It is sometimes said among the more senior members of a newsroom staff: There are no new stories, only new journalists.
Greensboro’s Agapion family and Arco Realty, the company it controls, seem intent on proving this old adage to be true.
Arco specializes in low-income housing of the type afforded to people with few other prospects — bad credit, criminal records and underemployment among them. Their apartments at the corner of Summit Avenue and Cone Boulevard cater most specifically to refugees. The family that perished when one of the units caught fire in May — all five children — came to Greensboro from the Democratic Republic of the Congo.
Concurrently, Arco Realty is being sued by the widow of Gary Lee Hickenbottom, a plumber who was electrocuted while working on an Agapion property on Kersey Street, Triad City Beat’s Jordan Green reported in June. A building inspector reported afterward that no permits had been secured for the wiring in the building, and that it was dangerously below code.
In February 2015, City Beat’s Eric Ginsburg reported that the Agapion family, through different companies, owed $346,775 in outstanding fines on their 400 Greensboro properties.
Fox 8 News reported in August 2013 that two Agapion apartment buildings on Floyd Street had been condemned by the city.
Credit Greensboro activist Andrew Young with reminding everyone on social media this week of a 2006 News & Record article by a forgotten staffer about a motion in Superior Court that accused family patriarch Bill Agapion of forging a tenant’s initials on an agreement indicating the tenant was aware of the lead paint in their Agapion-owned apartment — the family was suing the Agapions after a doctor found lead in their 4-year-old daughter’s bloodstream.

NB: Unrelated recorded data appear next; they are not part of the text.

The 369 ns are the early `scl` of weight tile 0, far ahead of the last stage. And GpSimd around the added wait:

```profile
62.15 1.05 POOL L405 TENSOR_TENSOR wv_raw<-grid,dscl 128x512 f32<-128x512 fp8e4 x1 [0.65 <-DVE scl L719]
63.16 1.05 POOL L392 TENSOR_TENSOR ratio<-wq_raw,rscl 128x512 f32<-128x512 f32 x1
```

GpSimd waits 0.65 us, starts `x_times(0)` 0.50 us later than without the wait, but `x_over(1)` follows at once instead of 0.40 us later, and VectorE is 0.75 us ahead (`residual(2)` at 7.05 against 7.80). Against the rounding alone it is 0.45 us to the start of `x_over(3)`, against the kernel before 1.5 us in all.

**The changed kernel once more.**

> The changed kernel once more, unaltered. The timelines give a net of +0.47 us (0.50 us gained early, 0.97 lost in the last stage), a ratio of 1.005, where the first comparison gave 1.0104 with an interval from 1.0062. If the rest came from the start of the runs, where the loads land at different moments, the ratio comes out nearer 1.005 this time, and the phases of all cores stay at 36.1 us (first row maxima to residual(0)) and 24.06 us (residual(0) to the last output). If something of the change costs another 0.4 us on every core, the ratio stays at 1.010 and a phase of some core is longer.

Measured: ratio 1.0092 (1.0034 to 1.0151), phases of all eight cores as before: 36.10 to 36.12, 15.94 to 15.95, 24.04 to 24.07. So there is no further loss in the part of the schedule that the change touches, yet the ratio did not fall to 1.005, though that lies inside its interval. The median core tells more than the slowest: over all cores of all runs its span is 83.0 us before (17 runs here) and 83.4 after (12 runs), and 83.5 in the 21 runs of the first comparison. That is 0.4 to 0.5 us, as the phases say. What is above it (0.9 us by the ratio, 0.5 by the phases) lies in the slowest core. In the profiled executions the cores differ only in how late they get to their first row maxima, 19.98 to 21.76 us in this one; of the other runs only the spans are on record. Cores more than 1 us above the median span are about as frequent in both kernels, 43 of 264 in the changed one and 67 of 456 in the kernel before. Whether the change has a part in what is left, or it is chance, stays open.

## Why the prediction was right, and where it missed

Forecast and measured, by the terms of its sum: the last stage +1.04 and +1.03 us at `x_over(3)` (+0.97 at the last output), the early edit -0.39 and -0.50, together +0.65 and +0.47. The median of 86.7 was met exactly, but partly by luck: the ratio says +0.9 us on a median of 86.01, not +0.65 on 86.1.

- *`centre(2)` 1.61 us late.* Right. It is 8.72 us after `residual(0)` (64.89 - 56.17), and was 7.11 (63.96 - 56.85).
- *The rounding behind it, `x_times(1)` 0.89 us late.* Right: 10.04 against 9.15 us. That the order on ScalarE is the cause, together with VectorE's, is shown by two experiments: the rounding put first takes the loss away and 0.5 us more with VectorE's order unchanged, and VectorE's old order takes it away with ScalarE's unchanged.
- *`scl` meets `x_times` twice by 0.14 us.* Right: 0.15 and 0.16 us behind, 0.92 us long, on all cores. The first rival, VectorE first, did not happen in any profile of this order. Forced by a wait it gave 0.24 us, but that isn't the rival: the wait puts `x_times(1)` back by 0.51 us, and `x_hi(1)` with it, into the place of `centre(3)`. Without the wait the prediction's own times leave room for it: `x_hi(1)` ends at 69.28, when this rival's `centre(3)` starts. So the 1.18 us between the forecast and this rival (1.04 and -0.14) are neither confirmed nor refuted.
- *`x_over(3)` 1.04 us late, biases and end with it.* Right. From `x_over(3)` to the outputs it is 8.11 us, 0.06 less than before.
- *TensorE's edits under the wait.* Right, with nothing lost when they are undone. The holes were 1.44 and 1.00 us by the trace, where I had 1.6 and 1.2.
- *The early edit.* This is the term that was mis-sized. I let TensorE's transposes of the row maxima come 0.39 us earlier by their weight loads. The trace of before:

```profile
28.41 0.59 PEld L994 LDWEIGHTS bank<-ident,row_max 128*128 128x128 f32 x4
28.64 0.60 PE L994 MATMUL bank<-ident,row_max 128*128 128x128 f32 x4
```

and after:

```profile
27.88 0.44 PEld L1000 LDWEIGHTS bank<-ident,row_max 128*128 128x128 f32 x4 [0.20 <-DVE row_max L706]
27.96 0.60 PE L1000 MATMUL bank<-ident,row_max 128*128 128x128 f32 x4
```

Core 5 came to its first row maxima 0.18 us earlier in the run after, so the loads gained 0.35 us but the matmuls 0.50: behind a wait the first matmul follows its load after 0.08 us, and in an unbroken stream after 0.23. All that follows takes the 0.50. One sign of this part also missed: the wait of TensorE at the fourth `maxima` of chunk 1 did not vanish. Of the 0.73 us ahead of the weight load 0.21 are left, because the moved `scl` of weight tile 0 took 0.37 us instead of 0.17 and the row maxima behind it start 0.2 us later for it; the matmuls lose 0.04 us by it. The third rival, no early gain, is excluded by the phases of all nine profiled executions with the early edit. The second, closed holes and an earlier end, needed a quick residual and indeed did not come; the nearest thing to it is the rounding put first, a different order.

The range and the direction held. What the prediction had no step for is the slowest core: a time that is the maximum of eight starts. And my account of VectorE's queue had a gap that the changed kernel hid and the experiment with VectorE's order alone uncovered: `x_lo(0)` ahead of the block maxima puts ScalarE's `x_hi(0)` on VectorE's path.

Legendary N&R reporter Lorraine Ahearn made it her business to hound the Agapion family through their various escapades in civil — though never criminal — court. One short piece from 2005 described Bill Agapion’s reaction to the Greensboro Housing Coalition after they took city council on a tour of distressed properties in the city, many of them under his control: A certified letter that read, in part, “Stay off our property.”
The paper trail goes back to the 1970s, for anyone who cares to delve into it. And yet the Agapions still maintain their family business, even as they have disrupted so many other families.
It’s not a reporter’s job to ask why, and so it falls upon the editorialist to ask the question: With a long record of inattention to properties and an actual body count, why is the Agapion family still doing business in Greensboro?
And what is the point of exposing them when it doesn’t seem to make a difference?